Interesting that both of these feeds show the same issue, which is that NewsBlur feed fetchers are being forbidden (403 error) by IP address. Can you reach out to these two sites and let them know they are banning NewsBlur’s feed fetchers? Let the publishers know that the IP addresses they should expect to see are listed at https://www.newsblur.com/api/ip_addresses/.

I also reached out to both publishers to ask that they allow NewsBlur to fetch their feeds.

Here’s what I sent:

Hi, I run NewsBlur, an RSS news reader, and my users have complained that this site’s RSS feed is preventing NewsBlur’s feed fetchers from fetching it. NewsBlur publishes the IP addresses of its feeds at: https://www.newsblur.com/api/ip_addresses/. May I ask that you open up your RSS feed to NewsBlur? And it would be super helpful if you could let me know why it was banned in the first place, as there are a number of other feeds that have this same issue. Are you using Cloudflare or some other CMS that bans bots? Thanks for your help!
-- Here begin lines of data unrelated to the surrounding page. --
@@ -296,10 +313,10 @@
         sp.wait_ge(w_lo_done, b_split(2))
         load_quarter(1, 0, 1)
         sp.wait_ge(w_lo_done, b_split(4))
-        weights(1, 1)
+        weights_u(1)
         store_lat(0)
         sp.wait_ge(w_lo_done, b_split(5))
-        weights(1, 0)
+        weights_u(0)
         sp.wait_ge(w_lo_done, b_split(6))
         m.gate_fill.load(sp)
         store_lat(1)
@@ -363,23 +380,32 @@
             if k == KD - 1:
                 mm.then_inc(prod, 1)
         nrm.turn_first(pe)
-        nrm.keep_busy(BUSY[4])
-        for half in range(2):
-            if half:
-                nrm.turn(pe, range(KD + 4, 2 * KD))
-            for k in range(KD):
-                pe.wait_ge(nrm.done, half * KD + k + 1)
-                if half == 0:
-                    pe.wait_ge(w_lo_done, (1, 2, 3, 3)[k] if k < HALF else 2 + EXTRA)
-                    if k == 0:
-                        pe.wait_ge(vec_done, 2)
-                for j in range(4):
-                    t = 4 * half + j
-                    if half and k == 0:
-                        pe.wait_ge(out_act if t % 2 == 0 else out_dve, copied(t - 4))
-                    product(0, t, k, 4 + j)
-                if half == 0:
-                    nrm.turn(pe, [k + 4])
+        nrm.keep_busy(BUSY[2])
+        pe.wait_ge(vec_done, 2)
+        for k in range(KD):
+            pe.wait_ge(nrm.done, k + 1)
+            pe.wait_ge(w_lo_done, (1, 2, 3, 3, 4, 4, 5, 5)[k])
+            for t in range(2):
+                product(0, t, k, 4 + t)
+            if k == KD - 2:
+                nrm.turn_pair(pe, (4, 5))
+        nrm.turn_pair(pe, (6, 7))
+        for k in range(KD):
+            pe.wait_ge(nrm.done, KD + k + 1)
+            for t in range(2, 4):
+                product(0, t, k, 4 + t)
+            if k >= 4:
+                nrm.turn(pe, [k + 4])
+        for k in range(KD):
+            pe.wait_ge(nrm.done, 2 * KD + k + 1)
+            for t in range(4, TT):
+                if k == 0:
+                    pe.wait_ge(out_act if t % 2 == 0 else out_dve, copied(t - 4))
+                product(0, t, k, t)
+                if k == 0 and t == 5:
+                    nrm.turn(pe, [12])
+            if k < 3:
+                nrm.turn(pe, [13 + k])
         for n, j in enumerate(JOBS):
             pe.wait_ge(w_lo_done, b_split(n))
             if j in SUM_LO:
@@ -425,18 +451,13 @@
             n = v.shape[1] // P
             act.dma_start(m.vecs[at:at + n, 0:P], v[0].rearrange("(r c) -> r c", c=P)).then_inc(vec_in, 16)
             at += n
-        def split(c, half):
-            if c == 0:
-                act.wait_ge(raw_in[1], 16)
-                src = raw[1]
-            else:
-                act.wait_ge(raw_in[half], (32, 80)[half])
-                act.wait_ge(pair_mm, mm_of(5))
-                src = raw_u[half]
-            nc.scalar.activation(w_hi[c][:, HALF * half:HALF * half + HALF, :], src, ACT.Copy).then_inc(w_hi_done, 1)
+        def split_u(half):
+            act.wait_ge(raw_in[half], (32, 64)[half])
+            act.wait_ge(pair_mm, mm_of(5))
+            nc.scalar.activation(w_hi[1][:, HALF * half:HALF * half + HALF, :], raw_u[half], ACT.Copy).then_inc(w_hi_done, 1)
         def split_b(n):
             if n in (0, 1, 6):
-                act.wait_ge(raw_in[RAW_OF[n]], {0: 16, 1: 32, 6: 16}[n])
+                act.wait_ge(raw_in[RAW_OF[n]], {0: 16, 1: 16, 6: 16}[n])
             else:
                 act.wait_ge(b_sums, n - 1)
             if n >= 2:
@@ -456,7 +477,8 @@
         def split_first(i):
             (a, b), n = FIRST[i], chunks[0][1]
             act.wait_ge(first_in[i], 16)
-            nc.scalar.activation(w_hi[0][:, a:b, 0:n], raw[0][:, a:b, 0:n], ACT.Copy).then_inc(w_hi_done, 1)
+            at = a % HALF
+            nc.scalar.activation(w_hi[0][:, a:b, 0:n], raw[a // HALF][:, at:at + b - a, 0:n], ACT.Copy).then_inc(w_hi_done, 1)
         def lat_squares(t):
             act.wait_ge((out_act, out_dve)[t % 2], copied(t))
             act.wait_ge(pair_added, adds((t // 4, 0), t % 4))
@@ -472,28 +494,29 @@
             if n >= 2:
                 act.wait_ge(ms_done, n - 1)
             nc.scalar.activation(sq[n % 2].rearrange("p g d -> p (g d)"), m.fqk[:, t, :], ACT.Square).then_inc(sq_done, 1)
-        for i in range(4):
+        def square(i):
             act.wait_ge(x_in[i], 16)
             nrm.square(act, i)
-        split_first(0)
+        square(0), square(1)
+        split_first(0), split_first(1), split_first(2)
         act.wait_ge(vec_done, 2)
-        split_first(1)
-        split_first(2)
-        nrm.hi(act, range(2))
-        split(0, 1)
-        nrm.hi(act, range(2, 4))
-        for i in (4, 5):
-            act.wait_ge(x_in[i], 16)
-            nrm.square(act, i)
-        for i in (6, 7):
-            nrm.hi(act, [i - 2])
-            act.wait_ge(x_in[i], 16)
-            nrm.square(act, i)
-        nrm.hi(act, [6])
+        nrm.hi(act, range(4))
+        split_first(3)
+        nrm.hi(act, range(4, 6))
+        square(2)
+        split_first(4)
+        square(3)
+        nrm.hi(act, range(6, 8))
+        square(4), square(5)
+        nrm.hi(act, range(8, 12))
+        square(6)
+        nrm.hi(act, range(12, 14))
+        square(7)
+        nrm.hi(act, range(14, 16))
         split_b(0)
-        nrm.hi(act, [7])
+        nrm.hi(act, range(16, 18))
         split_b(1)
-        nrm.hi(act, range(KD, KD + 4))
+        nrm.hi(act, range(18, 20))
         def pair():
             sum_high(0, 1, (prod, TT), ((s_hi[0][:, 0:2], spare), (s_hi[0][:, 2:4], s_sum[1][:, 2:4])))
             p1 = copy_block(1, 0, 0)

Did anything come of this? I still have feeds that are showing up as 403. More than when it started. I came back and checked a feed I went to to replace another that was going 403, and I see that it’s doing it now too

In our case, the website gave us a special feed, which we did not test or use. Instead, we created a custom feed using RSS.app that works perfectly. There’s a war on RSS and RSS.app is the solution in most cases.

The issue has been resolved for the example feed I provided

I reported a similar issue at 403s since 8/19 for valid Atom feed

As noted in the issue above, sites seem to be blacklisting Newsblur only and not e.g. Feedly or Inoreader. What might explain such discrepancy?

These errors are a result of the websites being hosted on Cloudflare. Cloudflare gives website owners a way to block “scrapers” and “bots” (many cloudflare sites actually do this by default now) and it’s likely Newsblur is being detected as a malicious bot. It may work for other RSS readers because they’re Verified bots.

But Cloudflare has already been treating Newsblur as a Verified Bot for a long time, at least since the spring: https://radar.cloudflare.com/traffic/verified-bots

Could the 403s be triggered by a misbehaving fetcher?

Or could it be that Hetzner suffers from ongoing reputational issues so great they take precedence over Verified Bots?

Having established that 403s are impacting only Newsblur should make it easier for @samuelclay and the team to root cause it.

1 Like